*WORK INSTRUCTIONS*:
Find every line of the records that has "mult" and return it.

*DATASET EXCERPTS*:
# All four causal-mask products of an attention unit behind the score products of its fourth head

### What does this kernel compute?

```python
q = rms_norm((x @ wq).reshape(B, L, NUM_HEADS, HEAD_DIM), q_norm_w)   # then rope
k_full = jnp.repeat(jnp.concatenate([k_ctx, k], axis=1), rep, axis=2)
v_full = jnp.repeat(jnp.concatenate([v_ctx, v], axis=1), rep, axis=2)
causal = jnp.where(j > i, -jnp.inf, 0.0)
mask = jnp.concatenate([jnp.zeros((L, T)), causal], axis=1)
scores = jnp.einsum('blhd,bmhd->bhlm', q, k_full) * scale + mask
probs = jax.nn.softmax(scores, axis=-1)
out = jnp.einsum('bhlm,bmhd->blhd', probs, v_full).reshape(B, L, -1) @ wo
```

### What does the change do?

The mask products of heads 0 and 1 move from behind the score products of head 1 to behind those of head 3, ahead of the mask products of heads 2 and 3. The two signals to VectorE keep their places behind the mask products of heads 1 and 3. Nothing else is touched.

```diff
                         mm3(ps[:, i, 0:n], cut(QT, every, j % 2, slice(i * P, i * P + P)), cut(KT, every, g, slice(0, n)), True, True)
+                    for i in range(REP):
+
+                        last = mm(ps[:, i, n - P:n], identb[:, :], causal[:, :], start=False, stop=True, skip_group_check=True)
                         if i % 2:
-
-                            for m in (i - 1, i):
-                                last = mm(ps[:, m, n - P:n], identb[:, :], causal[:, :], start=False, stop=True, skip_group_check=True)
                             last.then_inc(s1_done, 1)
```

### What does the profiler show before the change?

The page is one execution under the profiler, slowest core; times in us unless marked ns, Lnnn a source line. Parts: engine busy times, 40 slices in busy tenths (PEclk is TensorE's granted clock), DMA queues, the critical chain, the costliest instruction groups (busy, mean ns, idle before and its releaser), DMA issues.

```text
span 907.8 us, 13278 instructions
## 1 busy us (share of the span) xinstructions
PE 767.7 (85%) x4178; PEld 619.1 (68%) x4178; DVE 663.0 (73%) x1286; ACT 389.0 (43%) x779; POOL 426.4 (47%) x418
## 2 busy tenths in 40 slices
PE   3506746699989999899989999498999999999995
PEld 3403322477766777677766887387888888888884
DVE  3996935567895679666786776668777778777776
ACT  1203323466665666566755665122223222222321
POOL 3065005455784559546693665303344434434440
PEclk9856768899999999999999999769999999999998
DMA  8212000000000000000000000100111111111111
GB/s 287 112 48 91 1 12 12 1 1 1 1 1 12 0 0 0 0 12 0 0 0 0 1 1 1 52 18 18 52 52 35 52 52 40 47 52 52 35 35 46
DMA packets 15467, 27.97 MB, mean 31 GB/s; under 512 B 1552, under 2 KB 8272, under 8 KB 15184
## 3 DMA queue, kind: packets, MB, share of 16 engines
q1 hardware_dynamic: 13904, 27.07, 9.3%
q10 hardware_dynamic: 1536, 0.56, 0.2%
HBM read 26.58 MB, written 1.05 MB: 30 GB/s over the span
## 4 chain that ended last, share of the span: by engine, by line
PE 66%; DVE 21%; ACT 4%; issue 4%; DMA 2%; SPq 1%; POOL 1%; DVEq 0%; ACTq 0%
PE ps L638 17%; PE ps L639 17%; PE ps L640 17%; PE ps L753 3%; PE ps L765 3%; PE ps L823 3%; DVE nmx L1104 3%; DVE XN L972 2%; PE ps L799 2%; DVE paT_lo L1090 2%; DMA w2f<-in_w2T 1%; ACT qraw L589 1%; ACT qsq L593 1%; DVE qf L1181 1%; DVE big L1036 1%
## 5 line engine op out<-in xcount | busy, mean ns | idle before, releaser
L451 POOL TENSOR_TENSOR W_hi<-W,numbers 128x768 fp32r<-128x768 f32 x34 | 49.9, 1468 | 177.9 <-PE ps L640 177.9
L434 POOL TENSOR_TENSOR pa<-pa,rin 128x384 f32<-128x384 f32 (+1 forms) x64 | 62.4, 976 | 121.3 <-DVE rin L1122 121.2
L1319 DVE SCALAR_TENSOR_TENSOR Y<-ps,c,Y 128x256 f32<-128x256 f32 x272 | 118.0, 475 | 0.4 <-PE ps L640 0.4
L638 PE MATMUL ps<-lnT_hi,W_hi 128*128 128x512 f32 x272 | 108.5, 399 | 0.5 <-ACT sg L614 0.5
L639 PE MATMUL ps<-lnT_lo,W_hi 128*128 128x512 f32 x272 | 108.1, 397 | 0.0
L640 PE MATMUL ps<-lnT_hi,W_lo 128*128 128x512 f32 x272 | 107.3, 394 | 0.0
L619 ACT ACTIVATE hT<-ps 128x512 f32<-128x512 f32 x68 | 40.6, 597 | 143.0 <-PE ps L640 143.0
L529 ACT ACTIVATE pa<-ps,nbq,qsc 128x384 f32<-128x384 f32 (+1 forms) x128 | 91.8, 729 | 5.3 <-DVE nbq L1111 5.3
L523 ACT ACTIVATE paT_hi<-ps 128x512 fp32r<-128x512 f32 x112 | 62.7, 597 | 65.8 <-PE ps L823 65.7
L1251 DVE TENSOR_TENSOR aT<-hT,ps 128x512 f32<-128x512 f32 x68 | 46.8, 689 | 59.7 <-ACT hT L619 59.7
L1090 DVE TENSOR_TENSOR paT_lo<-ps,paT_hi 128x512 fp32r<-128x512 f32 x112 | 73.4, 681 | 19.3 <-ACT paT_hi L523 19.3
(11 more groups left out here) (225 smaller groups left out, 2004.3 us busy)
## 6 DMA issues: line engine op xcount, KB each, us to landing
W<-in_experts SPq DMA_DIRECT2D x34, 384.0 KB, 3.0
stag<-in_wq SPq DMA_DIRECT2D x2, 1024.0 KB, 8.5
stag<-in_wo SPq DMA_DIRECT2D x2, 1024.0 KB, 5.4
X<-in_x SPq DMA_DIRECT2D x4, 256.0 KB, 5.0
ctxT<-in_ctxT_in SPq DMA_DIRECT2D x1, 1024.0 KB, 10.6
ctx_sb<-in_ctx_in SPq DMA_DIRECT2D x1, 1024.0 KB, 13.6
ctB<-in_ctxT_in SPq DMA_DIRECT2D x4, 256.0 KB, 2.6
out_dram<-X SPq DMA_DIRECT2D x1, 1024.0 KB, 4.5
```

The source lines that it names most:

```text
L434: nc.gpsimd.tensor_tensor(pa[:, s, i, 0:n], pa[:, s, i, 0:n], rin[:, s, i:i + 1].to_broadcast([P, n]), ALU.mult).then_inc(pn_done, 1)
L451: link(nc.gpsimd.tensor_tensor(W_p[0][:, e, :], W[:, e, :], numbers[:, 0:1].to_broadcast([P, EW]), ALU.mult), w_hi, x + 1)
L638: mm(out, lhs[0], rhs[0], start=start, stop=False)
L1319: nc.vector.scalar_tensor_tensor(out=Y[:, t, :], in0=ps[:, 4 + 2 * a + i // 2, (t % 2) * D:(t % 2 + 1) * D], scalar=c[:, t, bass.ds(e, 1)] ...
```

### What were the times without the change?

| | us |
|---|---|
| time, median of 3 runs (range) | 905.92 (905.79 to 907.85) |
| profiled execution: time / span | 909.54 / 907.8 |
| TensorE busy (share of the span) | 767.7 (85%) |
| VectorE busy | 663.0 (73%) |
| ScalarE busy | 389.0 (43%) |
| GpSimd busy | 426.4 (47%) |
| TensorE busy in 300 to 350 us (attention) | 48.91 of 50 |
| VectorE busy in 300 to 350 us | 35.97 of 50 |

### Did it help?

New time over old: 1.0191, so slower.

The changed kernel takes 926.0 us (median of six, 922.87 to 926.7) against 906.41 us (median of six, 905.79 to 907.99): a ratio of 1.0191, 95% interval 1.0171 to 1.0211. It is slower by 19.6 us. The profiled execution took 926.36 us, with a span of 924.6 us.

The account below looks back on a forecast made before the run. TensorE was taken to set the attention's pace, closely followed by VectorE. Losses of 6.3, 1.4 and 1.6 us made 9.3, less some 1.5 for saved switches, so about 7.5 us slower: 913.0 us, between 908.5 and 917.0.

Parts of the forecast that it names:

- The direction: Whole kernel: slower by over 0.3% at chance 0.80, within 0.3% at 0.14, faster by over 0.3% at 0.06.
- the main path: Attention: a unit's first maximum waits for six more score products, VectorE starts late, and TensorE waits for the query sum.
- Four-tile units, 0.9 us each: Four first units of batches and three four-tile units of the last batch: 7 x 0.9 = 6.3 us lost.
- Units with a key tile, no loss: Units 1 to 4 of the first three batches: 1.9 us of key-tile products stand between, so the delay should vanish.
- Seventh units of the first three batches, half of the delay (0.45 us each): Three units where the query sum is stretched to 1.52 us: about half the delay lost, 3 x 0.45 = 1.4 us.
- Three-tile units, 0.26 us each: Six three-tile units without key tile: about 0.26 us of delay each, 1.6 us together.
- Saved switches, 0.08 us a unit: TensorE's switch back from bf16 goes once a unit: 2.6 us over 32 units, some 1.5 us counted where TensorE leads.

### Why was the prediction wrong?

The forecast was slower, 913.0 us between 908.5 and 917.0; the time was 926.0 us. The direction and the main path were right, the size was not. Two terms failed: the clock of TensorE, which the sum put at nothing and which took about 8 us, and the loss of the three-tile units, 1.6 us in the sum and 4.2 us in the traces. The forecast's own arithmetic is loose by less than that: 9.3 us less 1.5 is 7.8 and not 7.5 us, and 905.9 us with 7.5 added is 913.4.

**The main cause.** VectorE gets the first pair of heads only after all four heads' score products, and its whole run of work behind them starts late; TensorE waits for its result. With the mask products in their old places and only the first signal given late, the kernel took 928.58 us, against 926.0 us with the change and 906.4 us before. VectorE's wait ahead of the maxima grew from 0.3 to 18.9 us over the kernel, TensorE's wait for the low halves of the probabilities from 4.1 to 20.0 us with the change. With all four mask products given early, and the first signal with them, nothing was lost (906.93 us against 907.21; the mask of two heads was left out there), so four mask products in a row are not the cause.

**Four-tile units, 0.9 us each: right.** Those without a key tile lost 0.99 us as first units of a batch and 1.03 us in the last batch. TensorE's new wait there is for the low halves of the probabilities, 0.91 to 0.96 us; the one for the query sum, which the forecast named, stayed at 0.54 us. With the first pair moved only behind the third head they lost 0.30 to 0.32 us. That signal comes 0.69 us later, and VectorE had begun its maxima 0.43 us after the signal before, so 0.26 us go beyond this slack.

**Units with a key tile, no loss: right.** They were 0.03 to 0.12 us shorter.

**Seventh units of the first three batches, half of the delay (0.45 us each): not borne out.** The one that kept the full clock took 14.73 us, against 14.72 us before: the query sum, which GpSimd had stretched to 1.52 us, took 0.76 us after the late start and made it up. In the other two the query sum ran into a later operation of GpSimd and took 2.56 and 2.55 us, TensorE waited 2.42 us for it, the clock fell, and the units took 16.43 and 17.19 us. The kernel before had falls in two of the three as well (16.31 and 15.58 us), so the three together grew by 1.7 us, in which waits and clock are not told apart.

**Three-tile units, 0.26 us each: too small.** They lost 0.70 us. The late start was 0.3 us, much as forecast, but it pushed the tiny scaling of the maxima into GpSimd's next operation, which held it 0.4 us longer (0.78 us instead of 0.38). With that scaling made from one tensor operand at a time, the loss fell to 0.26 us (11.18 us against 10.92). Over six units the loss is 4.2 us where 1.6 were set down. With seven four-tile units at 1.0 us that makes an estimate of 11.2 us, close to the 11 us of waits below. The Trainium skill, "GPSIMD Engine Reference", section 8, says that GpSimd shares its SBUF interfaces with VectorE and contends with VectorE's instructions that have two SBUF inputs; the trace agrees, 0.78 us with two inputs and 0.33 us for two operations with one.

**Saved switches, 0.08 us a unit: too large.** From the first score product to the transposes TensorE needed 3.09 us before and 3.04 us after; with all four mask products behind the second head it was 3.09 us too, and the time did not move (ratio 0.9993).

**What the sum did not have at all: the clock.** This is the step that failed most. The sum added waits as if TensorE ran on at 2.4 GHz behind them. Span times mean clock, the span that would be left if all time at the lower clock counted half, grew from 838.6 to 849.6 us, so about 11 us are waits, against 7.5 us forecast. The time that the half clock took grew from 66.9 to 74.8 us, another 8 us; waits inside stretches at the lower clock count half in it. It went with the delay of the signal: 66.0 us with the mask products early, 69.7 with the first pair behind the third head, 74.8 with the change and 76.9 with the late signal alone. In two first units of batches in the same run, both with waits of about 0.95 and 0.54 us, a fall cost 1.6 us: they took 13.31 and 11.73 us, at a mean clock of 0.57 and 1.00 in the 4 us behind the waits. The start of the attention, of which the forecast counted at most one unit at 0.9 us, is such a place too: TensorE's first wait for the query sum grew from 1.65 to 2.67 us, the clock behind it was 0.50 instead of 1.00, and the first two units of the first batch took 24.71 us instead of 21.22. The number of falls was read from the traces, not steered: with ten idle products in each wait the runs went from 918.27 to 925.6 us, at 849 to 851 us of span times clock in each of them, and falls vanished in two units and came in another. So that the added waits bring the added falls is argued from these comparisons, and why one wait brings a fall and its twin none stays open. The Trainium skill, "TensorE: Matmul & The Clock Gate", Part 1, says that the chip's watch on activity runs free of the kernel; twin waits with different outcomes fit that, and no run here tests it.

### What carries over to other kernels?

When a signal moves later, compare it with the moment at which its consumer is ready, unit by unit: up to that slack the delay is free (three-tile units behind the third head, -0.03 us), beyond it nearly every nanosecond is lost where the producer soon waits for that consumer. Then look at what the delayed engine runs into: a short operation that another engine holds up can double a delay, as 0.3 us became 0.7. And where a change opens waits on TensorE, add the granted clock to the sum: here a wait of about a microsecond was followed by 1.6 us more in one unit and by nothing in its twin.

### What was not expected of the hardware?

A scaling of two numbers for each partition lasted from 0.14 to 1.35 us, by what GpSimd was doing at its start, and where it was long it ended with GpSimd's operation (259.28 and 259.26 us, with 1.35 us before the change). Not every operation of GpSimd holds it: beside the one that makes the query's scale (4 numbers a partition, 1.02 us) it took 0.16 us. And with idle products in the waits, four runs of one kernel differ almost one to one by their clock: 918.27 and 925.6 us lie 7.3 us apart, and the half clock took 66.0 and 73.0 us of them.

*FINISHED EXERCISE*:
L434: nc.gpsimd.tensor_tensor(pa[:, s, i, 0:n], pa[:, s, i, 0:n], rin[:, s, i:i + 1].to_broadcast([P, n]), ALU.mult).then_inc(pn_done, 1)
L451: link(nc.gpsimd.tensor_tensor(W_p[0][:, e, :], W[:, e, :], numbers[:, 0:1].to_broadcast([P, EW]), ALU.mult), w_hi, x + 1)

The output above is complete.